Brazil's central bank raised its benchmark Selic rate by 25 basis points to 7.50 percent in response to a "high level of inflation," but added that it would be cautious in any further changes to monetary policy due to domestic and external uncertainty and did not issue a bias in its future policy direction.
The Central Bank of Brazil said its policy committee, known as Copom, voted by six to two to raise the key interest rate, the first change in rates since November 2012.
The rate rise was widely expected by financial markets following a rise in inflation and warnings last week by Central Bank Governor Alexandre Tombini and Finance Minister Guido Mantega that they would not tolerate inflation.
Brazil's inflation rate hit 6.59 percent in March - the first time since November 2011 it has been above the central bank's upper tolerance level - continuing its steady rise since July last year.
The central bank targets annual inflation of 4.5 percent, plus/minus 2 percentage points and the bank has forecast inflation of 5.7 percent this year and 5.3 percent in 2014.
Brazil's Gross Domestic Product rose by 0.6 percent in the fourth quarter from the third quarter, the sixth quarter with a rising growth rate.
On an annual basis, fourth quarter growth was 1.4 percent, up from 0.9 percent in the third quarter and 0.5 percent in the second quarter. Although growth is now trending upward it is still well below 2010 and 2011.
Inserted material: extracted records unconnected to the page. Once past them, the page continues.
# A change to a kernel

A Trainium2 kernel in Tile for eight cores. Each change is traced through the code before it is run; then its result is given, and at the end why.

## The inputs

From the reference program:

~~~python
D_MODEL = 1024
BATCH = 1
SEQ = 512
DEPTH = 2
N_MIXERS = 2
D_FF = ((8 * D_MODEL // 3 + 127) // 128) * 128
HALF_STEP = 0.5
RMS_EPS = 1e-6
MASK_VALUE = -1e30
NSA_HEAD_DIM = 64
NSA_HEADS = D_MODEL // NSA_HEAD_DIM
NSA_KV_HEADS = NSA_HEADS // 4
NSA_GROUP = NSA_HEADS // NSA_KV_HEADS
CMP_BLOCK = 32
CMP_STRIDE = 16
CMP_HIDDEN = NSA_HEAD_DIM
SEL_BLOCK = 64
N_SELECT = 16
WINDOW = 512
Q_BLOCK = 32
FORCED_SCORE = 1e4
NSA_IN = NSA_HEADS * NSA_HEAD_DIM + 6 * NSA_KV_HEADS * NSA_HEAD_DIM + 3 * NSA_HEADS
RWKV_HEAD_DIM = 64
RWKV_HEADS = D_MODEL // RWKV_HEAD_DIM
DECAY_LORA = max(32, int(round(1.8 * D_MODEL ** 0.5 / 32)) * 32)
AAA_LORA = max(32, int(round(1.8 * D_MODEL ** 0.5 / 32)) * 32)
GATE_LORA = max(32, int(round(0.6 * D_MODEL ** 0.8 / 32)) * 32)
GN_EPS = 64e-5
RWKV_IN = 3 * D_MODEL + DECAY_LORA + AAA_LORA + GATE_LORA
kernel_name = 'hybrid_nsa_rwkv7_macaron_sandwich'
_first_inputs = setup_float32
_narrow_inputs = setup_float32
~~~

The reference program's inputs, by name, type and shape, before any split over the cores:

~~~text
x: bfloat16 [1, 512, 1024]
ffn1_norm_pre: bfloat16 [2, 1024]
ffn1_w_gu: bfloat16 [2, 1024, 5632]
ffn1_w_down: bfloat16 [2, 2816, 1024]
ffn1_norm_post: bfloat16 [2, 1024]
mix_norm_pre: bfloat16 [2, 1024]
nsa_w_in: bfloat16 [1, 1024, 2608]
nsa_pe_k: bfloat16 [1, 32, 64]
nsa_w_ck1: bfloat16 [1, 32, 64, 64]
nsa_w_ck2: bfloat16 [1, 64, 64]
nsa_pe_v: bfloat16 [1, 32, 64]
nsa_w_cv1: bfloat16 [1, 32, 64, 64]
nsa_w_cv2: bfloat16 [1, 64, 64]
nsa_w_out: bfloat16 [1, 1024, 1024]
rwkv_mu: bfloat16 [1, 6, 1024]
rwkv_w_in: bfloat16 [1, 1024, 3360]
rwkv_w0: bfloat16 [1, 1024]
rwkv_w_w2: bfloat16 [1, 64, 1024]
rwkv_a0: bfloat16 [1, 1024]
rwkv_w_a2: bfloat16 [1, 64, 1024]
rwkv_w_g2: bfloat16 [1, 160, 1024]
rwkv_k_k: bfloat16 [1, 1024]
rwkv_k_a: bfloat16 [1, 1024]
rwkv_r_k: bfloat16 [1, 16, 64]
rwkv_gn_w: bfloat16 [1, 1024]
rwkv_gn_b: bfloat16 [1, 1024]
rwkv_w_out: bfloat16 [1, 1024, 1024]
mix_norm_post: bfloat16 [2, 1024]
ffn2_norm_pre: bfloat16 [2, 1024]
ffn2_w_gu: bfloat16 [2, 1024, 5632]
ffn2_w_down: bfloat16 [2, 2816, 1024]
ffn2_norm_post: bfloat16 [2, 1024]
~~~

In 2012 Brazil's economy expanded by only 0.9 percent, sharply down from 2010's 7.5 percent.
At its previous meeting in January, the Copom committee said that stable monetary conditions for a "prolonged period" was the most appropriate strategy to ensure that inflation returns to target.
This followed the November 2012 meeting when the central bank froze rates at 7.25 percent for the first time after 10 consecutive rate cuts that began in August 2011 when the bank started its easing cycle by cutting rates from 12.50 percent.